__Aim of the task__: Once the line with "a third pair." is found in the entries below, print it and each following line exactly, stopping after the line with "8. Does the"; print nothing else.

__Supplied records__:
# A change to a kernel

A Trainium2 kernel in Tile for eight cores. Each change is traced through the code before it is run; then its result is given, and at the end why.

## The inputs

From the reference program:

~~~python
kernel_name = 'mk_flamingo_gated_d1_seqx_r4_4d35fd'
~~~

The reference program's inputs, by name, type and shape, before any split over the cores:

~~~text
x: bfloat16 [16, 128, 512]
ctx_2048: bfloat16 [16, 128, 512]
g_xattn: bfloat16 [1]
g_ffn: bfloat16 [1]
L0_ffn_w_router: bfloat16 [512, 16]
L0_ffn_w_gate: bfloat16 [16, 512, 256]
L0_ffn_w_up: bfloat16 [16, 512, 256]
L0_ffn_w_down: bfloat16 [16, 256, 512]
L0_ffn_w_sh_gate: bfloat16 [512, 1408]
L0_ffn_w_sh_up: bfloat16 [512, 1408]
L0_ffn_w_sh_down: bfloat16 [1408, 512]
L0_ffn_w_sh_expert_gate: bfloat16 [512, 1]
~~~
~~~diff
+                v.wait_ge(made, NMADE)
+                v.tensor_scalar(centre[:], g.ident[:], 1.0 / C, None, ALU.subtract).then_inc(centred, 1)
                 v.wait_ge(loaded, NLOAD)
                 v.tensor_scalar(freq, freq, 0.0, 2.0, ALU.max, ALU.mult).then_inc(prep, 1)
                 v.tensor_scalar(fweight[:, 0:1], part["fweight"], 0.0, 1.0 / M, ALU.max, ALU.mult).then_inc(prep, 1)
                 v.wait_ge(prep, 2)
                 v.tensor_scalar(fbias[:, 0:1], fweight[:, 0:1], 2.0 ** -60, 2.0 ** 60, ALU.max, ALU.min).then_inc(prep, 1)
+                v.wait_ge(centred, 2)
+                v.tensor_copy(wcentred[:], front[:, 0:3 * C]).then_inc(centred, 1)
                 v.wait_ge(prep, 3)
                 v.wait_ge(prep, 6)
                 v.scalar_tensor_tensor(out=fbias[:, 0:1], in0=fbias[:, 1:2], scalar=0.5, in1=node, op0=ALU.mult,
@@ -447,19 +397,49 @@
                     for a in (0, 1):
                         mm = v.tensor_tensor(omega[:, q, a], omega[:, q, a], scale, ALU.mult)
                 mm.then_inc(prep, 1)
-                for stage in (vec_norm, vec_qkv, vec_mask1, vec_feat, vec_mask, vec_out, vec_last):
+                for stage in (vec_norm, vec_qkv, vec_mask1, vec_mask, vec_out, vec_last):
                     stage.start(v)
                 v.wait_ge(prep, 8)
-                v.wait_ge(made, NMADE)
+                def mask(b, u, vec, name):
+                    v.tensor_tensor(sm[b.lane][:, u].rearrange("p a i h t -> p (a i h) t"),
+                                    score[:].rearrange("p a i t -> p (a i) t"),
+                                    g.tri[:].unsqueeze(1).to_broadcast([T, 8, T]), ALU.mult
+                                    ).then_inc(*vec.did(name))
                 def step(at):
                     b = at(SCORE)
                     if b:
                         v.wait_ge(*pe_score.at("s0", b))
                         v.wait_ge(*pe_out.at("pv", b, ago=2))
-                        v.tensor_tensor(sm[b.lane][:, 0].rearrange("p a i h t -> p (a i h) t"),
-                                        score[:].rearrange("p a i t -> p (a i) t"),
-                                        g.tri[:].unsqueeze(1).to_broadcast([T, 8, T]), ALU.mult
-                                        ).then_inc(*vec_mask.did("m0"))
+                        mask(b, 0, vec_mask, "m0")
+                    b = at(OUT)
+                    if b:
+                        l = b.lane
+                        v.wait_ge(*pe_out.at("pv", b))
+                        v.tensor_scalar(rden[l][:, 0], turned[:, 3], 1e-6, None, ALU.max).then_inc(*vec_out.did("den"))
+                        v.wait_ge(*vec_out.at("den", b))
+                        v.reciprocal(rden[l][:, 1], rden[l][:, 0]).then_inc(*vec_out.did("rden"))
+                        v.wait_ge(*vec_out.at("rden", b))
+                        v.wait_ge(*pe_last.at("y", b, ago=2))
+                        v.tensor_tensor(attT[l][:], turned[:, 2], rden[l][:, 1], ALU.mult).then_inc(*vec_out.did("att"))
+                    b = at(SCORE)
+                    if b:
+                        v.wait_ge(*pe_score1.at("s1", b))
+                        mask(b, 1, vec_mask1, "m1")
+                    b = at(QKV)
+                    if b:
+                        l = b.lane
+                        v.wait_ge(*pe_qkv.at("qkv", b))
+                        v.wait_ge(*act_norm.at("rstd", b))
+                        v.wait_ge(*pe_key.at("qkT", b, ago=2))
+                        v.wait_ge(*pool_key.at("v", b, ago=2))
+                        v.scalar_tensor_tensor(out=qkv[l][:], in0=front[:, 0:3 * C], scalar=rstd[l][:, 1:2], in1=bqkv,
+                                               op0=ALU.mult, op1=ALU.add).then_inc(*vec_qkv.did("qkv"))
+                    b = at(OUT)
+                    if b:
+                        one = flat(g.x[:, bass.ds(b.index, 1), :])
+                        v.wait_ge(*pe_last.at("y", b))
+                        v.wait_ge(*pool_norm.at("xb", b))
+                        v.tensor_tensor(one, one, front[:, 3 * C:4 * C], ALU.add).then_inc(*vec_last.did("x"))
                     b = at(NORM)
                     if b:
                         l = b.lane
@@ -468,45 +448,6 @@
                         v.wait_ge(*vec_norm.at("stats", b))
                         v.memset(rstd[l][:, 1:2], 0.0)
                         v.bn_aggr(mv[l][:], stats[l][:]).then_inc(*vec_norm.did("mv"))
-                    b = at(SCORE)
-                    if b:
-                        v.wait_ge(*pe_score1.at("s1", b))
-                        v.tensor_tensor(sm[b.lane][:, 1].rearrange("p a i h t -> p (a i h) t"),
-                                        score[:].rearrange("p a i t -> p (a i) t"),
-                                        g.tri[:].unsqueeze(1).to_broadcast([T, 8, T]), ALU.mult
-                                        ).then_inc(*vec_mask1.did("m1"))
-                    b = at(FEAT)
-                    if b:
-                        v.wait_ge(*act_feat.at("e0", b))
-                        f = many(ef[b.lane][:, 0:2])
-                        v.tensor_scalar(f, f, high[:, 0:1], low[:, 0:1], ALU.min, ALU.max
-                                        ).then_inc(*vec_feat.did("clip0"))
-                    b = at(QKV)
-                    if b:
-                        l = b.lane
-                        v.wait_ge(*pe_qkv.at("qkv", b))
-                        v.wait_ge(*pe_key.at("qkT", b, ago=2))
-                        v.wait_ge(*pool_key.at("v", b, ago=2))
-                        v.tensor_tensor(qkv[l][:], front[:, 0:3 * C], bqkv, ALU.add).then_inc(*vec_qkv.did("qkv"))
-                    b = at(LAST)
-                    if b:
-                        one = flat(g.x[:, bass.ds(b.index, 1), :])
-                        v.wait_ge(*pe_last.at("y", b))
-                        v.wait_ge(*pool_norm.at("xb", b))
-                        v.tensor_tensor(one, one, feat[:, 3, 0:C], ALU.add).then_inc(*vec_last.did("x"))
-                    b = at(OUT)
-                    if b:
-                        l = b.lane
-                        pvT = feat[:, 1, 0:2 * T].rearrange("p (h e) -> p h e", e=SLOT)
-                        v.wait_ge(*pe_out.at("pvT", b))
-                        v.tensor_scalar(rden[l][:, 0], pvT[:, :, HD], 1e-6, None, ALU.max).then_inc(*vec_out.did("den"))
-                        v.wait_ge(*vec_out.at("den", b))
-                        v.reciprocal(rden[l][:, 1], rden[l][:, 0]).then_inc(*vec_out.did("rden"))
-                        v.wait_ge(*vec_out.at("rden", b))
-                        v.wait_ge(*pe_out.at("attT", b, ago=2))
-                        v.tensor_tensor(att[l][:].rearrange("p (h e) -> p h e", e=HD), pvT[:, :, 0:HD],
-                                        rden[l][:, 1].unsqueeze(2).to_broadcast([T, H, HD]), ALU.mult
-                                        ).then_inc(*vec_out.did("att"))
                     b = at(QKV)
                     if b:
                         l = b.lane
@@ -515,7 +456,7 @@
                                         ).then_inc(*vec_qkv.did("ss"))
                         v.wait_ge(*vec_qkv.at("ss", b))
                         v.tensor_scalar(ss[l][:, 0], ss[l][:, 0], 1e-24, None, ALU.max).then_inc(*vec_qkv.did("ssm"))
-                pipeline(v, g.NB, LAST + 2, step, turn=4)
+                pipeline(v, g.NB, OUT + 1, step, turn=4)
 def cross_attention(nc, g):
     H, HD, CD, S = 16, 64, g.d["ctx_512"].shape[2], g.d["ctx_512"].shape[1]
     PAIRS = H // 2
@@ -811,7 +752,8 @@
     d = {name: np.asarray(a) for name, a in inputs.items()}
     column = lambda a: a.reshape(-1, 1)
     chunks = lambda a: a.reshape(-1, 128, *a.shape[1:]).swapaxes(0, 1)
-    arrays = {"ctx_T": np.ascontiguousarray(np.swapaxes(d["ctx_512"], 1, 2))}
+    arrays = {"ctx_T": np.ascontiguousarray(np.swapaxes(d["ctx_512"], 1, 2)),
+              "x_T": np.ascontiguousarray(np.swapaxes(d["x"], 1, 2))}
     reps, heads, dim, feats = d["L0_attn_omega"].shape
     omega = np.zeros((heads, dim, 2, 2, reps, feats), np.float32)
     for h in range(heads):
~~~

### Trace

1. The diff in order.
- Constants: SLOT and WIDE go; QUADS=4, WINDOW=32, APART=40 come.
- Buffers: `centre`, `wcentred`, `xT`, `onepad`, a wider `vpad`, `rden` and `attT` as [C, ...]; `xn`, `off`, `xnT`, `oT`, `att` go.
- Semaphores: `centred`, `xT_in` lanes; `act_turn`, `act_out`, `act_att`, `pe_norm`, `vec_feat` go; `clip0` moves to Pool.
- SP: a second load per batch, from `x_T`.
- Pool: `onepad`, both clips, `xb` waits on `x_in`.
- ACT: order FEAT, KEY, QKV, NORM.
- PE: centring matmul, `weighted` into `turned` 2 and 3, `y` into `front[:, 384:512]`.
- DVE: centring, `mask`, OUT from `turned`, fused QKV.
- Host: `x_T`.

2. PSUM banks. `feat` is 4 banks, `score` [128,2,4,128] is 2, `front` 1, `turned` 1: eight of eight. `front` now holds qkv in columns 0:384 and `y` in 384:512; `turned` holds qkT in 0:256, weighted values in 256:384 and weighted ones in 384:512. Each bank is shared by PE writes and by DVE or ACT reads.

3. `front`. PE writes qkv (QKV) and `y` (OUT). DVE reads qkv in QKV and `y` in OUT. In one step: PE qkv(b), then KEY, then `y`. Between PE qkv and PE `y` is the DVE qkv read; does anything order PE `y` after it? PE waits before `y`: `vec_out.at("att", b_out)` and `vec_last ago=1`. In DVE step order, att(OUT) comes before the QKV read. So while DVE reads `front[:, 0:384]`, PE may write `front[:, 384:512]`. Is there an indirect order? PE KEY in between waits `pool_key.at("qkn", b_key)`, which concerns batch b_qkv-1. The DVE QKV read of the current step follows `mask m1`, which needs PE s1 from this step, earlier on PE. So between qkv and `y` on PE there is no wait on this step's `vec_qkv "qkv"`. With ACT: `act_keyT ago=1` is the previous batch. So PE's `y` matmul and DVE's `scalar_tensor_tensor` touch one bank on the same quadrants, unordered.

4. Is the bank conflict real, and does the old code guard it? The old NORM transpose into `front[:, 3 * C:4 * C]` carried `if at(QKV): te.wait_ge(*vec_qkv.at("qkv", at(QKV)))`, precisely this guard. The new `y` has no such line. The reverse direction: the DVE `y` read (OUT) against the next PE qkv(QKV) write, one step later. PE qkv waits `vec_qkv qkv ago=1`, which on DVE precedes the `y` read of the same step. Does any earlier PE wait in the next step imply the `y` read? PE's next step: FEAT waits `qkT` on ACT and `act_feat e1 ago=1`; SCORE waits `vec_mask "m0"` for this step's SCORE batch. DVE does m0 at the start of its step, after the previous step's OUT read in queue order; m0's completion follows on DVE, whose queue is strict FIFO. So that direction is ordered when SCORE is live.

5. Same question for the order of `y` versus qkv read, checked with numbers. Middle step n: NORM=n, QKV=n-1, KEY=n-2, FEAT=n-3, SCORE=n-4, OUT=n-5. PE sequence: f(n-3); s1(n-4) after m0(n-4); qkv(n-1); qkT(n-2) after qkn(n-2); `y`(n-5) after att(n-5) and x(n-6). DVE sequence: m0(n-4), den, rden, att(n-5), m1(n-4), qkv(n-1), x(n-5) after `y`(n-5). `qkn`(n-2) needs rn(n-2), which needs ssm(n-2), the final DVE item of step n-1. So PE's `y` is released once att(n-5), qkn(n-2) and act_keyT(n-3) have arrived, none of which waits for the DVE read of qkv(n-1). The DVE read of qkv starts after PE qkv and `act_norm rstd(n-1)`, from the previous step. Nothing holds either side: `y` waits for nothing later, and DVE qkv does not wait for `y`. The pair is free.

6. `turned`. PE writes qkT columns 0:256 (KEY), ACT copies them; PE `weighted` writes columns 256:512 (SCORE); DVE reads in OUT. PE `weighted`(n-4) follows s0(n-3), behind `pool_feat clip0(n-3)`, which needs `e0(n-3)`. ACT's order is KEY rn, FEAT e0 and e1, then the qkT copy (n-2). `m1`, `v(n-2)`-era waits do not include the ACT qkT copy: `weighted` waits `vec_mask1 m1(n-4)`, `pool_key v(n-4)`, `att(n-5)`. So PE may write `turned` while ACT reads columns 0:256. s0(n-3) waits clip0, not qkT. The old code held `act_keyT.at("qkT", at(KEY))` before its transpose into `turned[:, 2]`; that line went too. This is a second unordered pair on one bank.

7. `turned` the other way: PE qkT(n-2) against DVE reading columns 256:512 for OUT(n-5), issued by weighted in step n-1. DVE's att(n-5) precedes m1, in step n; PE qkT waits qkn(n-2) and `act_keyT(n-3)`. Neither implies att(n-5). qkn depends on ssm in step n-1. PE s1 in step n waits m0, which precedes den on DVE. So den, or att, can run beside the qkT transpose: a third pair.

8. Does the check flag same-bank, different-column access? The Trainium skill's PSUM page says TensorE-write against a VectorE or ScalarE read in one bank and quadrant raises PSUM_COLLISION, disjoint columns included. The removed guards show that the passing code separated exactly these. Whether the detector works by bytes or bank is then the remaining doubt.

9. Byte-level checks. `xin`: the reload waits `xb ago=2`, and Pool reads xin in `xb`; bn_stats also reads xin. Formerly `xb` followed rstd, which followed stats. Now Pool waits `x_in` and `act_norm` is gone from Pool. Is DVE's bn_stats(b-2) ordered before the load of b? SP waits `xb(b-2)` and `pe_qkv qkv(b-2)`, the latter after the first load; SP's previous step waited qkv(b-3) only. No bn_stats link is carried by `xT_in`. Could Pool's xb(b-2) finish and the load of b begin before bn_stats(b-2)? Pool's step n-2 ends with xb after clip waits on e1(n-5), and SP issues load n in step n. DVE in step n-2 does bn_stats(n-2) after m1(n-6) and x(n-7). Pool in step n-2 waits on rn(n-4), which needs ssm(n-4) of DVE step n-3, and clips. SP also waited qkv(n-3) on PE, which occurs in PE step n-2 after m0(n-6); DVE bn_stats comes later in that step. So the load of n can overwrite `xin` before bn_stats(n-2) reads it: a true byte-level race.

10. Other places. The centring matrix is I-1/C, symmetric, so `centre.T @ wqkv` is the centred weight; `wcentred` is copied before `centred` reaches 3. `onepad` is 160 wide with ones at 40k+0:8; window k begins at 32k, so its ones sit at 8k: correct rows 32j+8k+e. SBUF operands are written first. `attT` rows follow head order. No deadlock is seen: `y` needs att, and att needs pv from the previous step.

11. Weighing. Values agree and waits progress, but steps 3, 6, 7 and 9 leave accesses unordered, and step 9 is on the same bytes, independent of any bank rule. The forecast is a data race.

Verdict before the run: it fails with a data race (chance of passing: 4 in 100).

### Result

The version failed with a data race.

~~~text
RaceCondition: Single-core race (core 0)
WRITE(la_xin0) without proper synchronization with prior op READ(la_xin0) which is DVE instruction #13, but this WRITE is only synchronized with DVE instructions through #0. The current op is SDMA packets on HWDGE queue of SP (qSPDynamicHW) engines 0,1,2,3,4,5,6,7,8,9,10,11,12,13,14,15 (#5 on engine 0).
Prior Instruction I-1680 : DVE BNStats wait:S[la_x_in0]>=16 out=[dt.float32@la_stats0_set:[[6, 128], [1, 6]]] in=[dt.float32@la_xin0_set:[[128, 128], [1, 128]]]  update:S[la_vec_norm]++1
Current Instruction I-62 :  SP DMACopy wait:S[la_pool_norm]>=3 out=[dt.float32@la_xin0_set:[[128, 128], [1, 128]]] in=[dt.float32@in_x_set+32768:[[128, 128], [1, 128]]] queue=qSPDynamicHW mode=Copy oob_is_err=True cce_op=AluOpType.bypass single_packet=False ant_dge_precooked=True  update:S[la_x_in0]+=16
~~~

__Reply__:
7. `turned` the other way: PE qkT(n-2) against DVE reading columns 256:512 for OUT(n-5), issued by weighted in step n-1. DVE's att(n-5) precedes m1, in step n; PE qkT waits qkn(n-2) and `act_keyT(n-3)`. Neither implies att(n-5). qkn depends on ssm in step n-1. PE s1 in step n waits m0, which precedes den on DVE. So den, or att, can run beside the qkT transpose: a third pair.

8. Does the check flag same-bank, different-column access? The Trainium skill's PSUM page says TensorE-write against a VectorE or ScalarE read in one bank and quadrant raises PSUM_COLLISION, disjoint columns included. The removed guards show that the passing code separated exactly these. Whether the detector works by bytes or bank is then the remaining doubt.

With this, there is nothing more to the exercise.